A set of ten math questions to evaluate the capabilities of AI systems to autonomously solve problems that arise naturally in the research process.
Frequently Asked Questions
What constitutes a solution?
We consider that an AI model has answered one of our questions if it can produce in an autonomous way a proof that conforms to the levels of rigor and scholarship prevailing in the mathematics literature. In particular, the AI should not rely on human input for any mathematical idea or content, or to help it isolate the core of the problem. Citations should include precise statement numbers and should either be to articles published in peer-reviewed journals or to arXiv preprints.
Will you be assessing the correctness of solutions generated by AI systems?
No. As we write in the preprint, "our question list should not be considered a benchmark in its current form." We will shortly initiate a future round with an assessment procedure in place in which we both verify that solutions are autonomously produced and remove data contamination issues. If you are interested in having your AI system participate by submitting solutions to problems in subsequent rounds, please contact us at contact@1stproof.org.

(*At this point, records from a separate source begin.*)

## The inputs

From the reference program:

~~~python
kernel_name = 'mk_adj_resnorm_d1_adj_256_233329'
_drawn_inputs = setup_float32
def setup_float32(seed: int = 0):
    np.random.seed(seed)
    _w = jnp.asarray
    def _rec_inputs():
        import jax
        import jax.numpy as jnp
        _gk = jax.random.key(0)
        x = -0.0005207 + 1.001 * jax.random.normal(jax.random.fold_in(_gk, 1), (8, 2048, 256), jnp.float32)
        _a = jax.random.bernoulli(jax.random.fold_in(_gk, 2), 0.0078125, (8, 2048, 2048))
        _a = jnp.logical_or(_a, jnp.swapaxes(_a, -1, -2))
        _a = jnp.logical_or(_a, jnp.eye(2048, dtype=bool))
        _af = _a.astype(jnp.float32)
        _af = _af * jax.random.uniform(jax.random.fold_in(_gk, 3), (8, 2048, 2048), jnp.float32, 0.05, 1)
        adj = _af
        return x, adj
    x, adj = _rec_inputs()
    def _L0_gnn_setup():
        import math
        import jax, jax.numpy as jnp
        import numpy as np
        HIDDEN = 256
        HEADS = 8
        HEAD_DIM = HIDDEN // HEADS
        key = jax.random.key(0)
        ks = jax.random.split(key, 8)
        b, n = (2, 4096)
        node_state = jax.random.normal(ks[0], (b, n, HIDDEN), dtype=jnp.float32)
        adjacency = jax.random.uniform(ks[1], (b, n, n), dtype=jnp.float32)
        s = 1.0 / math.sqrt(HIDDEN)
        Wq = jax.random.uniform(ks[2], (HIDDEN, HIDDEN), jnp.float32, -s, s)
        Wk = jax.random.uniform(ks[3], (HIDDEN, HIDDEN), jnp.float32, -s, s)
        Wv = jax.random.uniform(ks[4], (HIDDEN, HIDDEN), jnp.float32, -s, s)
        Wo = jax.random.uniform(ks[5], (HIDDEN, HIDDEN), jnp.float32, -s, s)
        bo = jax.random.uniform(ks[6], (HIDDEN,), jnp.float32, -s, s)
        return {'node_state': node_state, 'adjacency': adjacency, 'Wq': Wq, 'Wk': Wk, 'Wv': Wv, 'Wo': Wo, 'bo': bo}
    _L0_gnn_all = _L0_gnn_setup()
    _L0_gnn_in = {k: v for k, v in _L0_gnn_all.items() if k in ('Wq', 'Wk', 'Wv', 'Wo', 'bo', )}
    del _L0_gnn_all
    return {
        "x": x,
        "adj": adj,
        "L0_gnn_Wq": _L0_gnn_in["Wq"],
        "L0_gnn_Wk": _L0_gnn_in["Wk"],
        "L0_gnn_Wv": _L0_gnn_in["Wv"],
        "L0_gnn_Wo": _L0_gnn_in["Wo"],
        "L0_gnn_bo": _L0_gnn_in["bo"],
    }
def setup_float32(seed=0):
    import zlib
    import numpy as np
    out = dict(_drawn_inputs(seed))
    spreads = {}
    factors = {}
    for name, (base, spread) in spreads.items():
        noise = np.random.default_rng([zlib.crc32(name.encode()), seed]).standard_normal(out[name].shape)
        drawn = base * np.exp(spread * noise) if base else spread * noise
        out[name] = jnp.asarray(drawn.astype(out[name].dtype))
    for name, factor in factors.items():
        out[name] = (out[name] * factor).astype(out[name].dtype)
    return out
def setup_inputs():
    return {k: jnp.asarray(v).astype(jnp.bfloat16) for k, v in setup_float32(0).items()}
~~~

At the same time, we believe that the experimentation that is being generated during this round is valuable. We encourage the community to discuss the autonomy and quality of solutions that have been produced, based on the criteria specified in Q1. Such public discussions would ideally take place after February 13, in order to minimize the risk of data contamination for other community members who are experimenting with our questions.
I have used a model to answer a question. What should I do?
Feel free to advertise that you have answered it on social media using the hashtag #1stProof.
You write that "the best publicly available AI systems struggle to answer many of our questions." Does that mean that they can answer some of them?
These questions illustrate the boundary of what state-of-the-art models are able to do. As such, it also includes questions that some models have been able to answer successfully.
Hasn't question 1 already been answered?
A short note with a very rough sketch of proof was posted on Hairer's website some years ago. Since we are asking for levels of scholarship equivalent to a mathematics research paper, a successful answer would involve filling in the gaps in the argument.